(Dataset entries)

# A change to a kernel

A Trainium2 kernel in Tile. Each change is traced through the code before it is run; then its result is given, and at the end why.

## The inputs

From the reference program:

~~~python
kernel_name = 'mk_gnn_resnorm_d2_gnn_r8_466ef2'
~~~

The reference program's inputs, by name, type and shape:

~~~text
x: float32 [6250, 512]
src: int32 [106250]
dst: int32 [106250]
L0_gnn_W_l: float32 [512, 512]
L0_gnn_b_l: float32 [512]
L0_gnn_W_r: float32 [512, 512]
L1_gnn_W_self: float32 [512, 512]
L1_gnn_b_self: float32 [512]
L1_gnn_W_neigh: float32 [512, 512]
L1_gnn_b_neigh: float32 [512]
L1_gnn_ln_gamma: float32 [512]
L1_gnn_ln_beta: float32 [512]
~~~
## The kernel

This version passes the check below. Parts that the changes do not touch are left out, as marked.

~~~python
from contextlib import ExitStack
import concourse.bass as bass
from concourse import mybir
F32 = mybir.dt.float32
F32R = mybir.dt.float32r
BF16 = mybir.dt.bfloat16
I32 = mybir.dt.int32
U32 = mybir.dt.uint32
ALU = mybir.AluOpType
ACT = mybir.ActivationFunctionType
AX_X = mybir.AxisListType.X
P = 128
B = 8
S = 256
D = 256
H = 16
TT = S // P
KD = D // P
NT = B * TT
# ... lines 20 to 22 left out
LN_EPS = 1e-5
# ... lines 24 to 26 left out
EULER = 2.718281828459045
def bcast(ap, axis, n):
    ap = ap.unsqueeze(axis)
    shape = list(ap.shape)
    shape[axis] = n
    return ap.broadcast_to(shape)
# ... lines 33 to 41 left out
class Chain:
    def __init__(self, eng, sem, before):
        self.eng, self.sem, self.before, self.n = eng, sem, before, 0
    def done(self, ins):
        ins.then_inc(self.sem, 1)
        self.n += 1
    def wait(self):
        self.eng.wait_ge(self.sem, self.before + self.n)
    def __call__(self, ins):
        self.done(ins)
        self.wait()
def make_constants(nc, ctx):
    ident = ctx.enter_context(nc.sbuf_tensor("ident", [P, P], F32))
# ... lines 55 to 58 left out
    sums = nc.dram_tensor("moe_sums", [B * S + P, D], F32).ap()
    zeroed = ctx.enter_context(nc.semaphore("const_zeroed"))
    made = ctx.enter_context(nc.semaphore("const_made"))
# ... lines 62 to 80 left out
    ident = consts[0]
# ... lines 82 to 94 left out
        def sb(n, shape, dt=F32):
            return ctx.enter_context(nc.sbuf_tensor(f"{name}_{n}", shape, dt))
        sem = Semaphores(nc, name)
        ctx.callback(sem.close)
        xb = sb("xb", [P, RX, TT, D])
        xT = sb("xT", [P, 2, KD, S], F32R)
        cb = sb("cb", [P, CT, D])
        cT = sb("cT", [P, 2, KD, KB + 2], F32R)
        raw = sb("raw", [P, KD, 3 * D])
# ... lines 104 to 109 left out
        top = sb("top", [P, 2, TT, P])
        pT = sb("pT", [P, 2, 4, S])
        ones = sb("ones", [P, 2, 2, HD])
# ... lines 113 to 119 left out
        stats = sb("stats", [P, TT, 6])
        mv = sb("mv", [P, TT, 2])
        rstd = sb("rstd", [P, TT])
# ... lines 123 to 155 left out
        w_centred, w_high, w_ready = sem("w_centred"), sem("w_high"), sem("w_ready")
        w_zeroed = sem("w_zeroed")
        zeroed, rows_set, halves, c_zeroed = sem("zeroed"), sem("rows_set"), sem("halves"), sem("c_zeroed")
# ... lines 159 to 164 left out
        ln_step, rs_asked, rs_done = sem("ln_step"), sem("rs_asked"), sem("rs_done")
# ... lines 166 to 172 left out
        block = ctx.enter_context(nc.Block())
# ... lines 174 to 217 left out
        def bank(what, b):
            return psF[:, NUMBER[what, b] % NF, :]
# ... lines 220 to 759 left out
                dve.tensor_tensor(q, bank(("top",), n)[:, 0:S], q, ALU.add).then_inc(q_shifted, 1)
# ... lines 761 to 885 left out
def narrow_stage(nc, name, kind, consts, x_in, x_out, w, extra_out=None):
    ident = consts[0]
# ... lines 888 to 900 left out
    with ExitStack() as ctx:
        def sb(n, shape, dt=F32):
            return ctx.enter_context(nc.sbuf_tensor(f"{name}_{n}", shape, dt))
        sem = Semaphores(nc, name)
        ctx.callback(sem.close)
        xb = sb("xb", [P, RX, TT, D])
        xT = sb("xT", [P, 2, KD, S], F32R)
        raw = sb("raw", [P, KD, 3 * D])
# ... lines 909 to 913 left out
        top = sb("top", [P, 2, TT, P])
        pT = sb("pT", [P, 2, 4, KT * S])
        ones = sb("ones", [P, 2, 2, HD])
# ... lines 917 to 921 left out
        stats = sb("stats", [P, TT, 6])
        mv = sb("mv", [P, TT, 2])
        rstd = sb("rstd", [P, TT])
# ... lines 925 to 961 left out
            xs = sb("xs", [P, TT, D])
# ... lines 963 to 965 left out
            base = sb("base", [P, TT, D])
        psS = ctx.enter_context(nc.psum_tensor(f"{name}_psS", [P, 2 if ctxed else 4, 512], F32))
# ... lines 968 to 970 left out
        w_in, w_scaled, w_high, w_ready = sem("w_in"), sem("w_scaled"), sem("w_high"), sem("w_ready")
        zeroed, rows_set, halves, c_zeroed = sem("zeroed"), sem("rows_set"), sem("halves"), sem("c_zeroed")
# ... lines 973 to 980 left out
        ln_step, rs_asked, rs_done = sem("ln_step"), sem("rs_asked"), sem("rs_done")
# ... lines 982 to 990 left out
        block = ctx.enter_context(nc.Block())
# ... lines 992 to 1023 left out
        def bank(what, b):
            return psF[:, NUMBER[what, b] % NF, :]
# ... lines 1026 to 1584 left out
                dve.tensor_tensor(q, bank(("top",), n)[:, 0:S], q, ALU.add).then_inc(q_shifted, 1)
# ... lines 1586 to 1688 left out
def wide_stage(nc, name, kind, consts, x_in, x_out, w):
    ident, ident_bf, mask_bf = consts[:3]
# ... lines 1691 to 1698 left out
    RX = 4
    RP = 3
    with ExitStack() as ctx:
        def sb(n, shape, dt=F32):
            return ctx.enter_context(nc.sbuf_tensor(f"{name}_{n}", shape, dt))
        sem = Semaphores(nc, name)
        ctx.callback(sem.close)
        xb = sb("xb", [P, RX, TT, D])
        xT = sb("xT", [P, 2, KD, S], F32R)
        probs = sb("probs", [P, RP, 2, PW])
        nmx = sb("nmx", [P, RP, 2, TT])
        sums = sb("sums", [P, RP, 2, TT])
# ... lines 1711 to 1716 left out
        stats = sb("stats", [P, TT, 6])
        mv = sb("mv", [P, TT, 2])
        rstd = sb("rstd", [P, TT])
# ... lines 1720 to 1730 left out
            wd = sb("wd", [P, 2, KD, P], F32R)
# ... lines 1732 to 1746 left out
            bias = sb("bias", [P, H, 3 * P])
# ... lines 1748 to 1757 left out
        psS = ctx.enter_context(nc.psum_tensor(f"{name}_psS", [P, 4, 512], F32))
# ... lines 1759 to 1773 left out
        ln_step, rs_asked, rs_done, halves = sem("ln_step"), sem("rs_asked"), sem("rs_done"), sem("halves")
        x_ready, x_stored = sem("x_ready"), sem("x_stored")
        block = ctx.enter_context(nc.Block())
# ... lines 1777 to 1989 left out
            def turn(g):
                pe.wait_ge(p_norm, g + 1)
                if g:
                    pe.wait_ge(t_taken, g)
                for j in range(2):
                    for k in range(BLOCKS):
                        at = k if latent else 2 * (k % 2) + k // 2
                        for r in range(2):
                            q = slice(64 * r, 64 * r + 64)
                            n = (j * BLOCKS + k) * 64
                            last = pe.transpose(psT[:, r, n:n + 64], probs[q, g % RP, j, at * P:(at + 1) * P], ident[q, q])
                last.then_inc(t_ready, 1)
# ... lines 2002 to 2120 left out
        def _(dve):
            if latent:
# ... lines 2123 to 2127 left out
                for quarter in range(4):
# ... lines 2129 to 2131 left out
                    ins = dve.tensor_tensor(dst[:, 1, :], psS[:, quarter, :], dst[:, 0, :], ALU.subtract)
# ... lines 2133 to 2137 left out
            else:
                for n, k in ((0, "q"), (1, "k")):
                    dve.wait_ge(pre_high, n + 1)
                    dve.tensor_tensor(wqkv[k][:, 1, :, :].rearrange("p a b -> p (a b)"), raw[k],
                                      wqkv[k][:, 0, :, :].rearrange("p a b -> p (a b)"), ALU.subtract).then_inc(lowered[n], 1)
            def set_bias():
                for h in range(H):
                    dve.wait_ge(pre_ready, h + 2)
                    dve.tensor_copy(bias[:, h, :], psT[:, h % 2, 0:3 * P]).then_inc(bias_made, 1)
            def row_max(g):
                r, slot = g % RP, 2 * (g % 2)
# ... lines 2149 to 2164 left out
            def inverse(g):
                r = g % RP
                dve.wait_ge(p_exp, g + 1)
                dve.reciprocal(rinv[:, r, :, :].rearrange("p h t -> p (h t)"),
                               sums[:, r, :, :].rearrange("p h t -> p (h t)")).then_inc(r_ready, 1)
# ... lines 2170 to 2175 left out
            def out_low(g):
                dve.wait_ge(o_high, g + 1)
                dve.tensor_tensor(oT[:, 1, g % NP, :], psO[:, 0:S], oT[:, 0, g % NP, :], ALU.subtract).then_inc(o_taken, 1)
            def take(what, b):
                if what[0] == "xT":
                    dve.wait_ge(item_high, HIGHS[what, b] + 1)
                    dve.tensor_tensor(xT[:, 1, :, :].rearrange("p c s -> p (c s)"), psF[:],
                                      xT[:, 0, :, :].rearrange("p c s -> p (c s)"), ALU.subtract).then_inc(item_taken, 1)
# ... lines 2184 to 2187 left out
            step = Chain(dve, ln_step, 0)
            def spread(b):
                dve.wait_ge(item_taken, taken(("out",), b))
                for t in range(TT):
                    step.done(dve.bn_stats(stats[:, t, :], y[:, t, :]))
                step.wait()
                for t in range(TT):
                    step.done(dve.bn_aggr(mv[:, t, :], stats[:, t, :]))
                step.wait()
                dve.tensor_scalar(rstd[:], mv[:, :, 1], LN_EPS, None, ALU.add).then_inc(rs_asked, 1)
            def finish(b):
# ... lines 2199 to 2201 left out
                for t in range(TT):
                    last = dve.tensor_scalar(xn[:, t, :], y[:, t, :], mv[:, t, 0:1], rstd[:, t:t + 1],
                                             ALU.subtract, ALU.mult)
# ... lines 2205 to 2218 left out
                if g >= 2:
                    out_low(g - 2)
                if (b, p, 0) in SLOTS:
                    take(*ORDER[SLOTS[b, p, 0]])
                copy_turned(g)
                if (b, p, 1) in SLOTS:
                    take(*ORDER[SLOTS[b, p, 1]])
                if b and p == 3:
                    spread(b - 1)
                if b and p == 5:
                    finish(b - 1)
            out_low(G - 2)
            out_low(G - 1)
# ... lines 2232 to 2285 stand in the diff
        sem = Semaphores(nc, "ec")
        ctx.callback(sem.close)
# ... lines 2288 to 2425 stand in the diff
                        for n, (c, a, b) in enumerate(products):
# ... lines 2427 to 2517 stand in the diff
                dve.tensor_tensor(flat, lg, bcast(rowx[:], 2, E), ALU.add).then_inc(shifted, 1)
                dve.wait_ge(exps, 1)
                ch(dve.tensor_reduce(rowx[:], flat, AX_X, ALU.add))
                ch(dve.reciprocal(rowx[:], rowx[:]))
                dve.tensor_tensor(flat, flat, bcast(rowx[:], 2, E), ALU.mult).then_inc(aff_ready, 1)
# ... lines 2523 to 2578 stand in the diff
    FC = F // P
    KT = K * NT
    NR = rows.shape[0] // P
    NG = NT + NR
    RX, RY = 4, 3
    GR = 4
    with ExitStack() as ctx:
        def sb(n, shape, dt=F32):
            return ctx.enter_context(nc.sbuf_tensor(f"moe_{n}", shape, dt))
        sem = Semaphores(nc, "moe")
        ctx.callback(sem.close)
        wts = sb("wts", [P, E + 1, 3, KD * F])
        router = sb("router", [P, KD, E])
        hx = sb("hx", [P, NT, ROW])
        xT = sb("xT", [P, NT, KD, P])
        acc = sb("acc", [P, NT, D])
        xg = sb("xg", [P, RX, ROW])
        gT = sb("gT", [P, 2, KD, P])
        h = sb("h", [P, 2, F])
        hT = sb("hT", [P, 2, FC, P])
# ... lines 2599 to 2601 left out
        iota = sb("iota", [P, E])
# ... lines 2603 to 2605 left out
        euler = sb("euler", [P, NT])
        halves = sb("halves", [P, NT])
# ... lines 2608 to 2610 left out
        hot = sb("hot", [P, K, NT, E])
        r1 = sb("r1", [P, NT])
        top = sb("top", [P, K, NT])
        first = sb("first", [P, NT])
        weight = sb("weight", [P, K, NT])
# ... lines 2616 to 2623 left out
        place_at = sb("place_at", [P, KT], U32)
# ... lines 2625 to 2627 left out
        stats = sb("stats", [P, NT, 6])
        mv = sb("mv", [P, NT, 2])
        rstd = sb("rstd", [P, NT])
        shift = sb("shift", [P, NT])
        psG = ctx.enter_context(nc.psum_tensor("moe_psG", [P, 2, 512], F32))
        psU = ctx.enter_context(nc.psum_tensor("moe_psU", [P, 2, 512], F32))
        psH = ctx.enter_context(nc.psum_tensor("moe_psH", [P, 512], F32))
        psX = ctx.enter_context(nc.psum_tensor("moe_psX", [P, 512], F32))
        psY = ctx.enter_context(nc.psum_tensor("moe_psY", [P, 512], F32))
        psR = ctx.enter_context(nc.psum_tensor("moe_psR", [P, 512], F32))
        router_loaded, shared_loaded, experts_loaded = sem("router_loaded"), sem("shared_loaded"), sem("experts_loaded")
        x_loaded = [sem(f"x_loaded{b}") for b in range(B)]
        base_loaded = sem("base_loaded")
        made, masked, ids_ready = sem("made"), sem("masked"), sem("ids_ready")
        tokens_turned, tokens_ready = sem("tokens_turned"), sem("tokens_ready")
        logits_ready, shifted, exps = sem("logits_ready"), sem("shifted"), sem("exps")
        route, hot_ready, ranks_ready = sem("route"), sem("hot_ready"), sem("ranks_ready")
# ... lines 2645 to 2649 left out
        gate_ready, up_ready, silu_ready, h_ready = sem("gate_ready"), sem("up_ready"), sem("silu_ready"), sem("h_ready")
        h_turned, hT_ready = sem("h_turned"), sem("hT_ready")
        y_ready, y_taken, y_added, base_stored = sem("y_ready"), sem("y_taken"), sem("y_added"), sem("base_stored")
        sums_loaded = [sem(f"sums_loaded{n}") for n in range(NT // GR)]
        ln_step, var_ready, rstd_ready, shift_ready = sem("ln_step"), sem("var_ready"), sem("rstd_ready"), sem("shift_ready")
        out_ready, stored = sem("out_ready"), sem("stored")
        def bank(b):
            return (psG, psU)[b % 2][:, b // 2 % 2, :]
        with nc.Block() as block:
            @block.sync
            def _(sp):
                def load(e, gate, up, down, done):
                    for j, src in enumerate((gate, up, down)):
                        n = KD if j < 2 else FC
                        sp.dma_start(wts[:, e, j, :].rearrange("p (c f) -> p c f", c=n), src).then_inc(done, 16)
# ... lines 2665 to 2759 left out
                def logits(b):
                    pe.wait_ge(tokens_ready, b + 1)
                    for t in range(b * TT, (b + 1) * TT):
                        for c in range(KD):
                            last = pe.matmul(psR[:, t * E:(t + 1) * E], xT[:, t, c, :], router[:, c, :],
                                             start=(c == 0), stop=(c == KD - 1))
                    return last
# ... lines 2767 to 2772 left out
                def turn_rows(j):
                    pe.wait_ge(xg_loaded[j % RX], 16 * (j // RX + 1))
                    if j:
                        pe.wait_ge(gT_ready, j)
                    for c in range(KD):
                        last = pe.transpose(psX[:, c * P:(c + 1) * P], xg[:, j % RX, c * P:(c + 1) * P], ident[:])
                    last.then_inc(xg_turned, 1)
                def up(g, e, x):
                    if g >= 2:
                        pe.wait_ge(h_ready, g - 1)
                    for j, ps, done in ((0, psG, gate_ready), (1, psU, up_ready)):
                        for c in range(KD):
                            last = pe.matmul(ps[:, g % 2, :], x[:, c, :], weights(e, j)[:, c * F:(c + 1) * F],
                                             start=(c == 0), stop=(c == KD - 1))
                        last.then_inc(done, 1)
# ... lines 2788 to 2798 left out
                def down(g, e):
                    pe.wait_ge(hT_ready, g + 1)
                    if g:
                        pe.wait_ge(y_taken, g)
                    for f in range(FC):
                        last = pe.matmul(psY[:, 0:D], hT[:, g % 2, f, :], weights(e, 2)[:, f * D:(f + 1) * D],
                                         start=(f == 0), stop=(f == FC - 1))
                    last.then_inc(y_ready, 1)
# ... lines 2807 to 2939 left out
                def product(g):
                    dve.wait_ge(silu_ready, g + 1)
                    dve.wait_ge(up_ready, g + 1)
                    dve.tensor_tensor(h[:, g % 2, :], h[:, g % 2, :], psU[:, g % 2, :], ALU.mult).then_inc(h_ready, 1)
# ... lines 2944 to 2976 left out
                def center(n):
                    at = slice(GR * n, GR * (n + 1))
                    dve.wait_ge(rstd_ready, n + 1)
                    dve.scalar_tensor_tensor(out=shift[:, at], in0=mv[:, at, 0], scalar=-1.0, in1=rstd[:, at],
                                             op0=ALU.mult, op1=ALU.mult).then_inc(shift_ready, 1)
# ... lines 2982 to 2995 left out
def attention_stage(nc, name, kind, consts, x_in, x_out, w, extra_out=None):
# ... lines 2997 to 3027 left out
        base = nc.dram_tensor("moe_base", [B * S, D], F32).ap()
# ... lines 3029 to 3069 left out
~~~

# [Required action]
In the entries above, find the line holding "router_loaded, shared_loaded, experts_loaded" and the line holding "return last"; print both of them and every line between, exactly, and nothing else.

# [Your solution]
        router_loaded, shared_loaded, experts_loaded = sem("router_loaded"), sem("shared_loaded"), sem("experts_loaded")
        x_loaded = [sem(f"x_loaded{b}") for b in range(B)]
        base_loaded = sem("base_loaded")
        made, masked, ids_ready = sem("made"), sem("masked"), sem("ids_ready")
        tokens_turned, tokens_ready = sem("tokens_turned"), sem("tokens_ready")
        logits_ready, shifted, exps = sem("logits_ready"), sem("shifted"), sem("exps")
        route, hot_ready, ranks_ready = sem("route"), sem("hot_ready"), sem("ranks_ready")
# ... lines 2645 to 2649 left out
        gate_ready, up_ready, silu_ready, h_ready = sem("gate_ready"), sem("up_ready"), sem("silu_ready"), sem("h_ready")
        h_turned, hT_ready = sem("h_turned"), sem("hT_ready")
        y_ready, y_taken, y_added, base_stored = sem("y_ready"), sem("y_taken"), sem("y_added"), sem("base_stored")
        sums_loaded = [sem(f"sums_loaded{n}") for n in range(NT // GR)]
        ln_step, var_ready, rstd_ready, shift_ready = sem("ln_step"), sem("var_ready"), sem("rstd_ready"), sem("shift_ready")
        out_ready, stored = sem("out_ready"), sem("stored")
        def bank(b):
            return (psG, psU)[b % 2][:, b // 2 % 2, :]
        with nc.Block() as block:
            @block.sync
            def _(sp):
                def load(e, gate, up, down, done):
                    for j, src in enumerate((gate, up, down)):
                        n = KD if j < 2 else FC
                        sp.dma_start(wts[:, e, j, :].rearrange("p (c f) -> p c f", c=n), src).then_inc(done, 16)
# ... lines 2665 to 2759 left out
                def logits(b):
                    pe.wait_ge(tokens_ready, b + 1)
                    for t in range(b * TT, (b + 1) * TT):
                        for c in range(KD):
                            last = pe.matmul(psR[:, t * E:(t + 1) * E], xT[:, t, c, :], router[:, c, :],
                                             start=(c == 0), stop=(c == KD - 1))
                    return last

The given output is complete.